Every day, in newspapers, magazines, television, and online, we
are exhorted to lose weight. Alarming statistics about our
national overweight and obesity rates are regularly revisited
and the dangers of carrying too many pounds are trumpeted by
dietitians, nutritionists, medical specialists, and the weight
loss gurus on their talk show tours.

They don’t have to keep trying to convince us that ideal weight
is healthier; we know that. No one has to point out that life is
more fun when our activities are not hampered by fifty pounds of
excess fat; we know that. The joy of accepting that we look
attractive and slim doesn’t have to be hammered into our brains;
we know it already!

We know the problem. We try to solve it by starting one of the
thousand of diets floating through the media. We shell out our
money for supplements, pills, support meetings, and online
weight clubs. We know what we need to do and desperately try to
follow through.

None of us start a diet intending to fail. The money and time we
spend is part of a genuine effort to lose, not merely throwing
away excess funds to assuage our conscience. But why is the
problem getting bigger all the time when millions of us are
following the advise we’re being given?

Losing weight is terribly hard. Even more difficult is keeping
it off. So we yo-yo our way through life, eagerly embracing
every new program that comes along, believing the promises and
testimonials we read, and waiting impatiently for the silver
bullet we pray will appear.

After years of recurrent failure, we start to feel hopeless. Our
dreams are repetitively battered on the rocks of dozens of
unsuccessful diet attempts. We begin to wonder if all the effort
is worthwhile. Before we throw in the towel and surrender
ourselves to a lifetime of fat, let’s look at the process of
weight control and see if it’s worth giving it one more shot.

“I want to lose forty five pounds.” A statement like that is
usual at the start of a diet. We are willing to take whatever
action is needed to get started on our quest. We may try a
particular program or a pill or a general cutback in food
intake. Whichever approach we take, we are focused on our need
to lose forty five pounds.

The first week we lose three to five pounds and we are ecstatic,
smiling down at our scale as if it were an ancient genie oozing
out of its magical bottle. The second and third week, the loss
continues although at a slower pace. We’re still happy and
enthusiastic; it is all working as it should.
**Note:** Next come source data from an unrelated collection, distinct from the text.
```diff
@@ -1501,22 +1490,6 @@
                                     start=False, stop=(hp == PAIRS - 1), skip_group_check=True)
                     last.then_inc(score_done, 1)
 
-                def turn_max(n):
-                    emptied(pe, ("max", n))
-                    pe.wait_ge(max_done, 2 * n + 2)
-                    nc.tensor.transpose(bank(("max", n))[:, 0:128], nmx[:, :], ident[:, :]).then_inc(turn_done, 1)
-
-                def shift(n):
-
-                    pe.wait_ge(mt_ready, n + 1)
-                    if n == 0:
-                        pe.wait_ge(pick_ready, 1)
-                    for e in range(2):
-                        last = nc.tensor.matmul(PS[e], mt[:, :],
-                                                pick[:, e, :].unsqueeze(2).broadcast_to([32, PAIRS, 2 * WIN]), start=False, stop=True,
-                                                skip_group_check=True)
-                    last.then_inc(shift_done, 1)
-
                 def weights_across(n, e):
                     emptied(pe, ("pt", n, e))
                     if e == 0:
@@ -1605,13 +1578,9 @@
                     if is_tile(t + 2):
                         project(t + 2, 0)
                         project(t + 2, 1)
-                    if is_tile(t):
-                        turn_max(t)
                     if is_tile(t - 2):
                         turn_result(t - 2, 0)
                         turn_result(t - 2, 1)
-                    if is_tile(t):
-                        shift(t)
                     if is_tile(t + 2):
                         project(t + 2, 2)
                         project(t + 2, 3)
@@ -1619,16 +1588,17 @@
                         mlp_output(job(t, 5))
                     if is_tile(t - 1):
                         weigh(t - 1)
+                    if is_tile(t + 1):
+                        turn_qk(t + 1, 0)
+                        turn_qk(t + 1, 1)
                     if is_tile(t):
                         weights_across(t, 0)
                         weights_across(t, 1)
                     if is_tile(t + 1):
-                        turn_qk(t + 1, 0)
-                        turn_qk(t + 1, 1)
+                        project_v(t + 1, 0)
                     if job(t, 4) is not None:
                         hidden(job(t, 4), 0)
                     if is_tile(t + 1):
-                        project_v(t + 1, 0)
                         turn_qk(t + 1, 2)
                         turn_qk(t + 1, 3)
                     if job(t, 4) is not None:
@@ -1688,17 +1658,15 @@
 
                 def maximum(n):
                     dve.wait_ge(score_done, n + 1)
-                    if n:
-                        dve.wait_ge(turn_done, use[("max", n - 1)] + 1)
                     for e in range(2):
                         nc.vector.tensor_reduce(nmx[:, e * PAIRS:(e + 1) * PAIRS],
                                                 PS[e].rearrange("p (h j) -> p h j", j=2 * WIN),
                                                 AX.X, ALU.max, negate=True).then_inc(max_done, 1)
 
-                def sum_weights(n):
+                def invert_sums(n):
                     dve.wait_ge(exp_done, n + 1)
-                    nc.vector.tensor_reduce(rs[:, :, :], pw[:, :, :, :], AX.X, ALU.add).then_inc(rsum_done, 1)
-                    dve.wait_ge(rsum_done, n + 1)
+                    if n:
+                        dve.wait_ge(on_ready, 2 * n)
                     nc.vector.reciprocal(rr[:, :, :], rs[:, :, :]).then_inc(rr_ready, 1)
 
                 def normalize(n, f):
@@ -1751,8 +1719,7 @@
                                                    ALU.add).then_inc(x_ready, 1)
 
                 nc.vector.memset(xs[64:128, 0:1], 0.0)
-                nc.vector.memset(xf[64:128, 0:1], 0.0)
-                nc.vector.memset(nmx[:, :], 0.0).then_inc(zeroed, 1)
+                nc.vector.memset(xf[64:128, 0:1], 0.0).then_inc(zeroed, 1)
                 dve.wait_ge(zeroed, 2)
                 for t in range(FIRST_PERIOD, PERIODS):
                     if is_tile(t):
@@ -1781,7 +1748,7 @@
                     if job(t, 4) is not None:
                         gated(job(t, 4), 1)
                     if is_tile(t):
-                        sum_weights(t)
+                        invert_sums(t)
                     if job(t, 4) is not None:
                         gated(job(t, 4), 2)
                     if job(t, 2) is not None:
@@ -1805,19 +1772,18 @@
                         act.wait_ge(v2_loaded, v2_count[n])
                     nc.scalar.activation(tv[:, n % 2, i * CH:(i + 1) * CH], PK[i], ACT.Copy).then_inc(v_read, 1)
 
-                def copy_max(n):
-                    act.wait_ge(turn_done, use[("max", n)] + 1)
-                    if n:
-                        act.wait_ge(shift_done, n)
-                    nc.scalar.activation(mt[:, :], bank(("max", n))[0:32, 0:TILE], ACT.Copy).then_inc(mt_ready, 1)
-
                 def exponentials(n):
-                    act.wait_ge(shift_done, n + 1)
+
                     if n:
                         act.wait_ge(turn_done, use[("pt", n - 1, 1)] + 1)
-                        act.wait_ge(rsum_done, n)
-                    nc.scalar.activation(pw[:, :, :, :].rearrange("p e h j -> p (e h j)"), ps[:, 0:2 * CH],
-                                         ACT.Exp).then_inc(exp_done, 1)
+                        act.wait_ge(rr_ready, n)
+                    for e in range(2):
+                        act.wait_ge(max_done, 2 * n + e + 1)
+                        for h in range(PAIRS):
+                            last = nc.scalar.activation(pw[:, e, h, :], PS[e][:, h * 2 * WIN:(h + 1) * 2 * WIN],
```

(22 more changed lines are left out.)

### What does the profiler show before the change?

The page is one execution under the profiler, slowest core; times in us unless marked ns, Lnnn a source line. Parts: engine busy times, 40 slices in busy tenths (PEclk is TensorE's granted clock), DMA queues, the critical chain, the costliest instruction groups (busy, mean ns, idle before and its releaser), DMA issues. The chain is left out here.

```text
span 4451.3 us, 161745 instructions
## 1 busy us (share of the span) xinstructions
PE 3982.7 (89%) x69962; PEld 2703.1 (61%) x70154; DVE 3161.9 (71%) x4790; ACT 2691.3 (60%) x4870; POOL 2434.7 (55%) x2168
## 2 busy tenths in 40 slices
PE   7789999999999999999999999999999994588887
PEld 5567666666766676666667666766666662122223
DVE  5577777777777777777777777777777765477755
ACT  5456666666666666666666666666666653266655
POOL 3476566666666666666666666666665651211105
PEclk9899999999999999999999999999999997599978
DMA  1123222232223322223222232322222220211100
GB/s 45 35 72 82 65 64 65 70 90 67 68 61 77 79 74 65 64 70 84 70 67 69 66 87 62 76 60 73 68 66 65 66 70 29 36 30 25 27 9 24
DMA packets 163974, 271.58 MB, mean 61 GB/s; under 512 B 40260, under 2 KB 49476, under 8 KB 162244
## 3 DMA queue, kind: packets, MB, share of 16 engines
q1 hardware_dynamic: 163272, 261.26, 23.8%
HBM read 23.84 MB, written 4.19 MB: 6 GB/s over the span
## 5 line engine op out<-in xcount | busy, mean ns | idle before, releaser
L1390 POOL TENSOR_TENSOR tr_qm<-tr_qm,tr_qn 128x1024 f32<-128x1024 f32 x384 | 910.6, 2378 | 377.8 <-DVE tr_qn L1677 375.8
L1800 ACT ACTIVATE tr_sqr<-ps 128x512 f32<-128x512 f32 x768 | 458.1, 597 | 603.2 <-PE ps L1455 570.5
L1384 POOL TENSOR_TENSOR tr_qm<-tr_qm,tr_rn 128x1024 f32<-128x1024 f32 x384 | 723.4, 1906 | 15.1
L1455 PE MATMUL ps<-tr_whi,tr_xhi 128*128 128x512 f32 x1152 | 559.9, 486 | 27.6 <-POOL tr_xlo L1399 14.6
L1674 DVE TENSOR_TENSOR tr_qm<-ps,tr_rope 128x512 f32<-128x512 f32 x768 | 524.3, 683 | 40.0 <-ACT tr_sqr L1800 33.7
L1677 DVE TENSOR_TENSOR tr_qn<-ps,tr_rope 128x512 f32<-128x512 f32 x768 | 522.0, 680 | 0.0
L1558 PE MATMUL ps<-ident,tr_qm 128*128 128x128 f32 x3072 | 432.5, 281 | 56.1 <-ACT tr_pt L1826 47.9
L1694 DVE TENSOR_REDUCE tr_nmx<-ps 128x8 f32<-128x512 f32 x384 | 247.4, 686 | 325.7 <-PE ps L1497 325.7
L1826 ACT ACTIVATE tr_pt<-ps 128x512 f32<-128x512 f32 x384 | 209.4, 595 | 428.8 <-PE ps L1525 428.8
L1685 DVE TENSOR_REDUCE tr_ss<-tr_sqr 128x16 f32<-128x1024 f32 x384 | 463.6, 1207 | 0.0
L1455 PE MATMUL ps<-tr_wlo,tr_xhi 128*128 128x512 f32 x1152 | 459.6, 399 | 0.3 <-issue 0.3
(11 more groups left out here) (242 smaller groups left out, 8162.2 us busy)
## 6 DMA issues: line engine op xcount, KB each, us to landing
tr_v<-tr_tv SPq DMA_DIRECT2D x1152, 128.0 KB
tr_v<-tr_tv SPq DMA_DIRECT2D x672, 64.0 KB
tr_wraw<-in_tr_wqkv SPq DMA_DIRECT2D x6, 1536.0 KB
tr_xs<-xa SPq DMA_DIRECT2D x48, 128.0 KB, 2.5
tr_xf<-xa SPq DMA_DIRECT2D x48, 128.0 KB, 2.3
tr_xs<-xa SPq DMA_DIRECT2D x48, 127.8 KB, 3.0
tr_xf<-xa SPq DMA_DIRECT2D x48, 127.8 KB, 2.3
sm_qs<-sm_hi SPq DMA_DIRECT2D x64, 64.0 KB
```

Somewhere around the fourth to eighth week, we hit the first
major hump. We are following our program religiously, resisting
the temptation to cheat even when alone, and keeping our eye
firmly fixed on that forty five pound goal. One or two weeks go
by and the weight loss stops. We tinker with our program, cut
our intake to the bone, force ourselves to exercise. Nothing
works – the scale mockingly reflects the same numbers we’ve been
staring at for three weeks.

The weeks of deprivation, physical pangs, and unfulfilled
emotional cravings appear to be worthless. A little voice starts
babbling inside our head: what’s the point of the physical and
mental pain if it’s not getting us where we want to go? Maybe
it’s not the right time or the right diet. Maybe we’re destined
to be overweight and nothing we do is going to change that.
Maybe our body’s quirks will thwart any diet we try.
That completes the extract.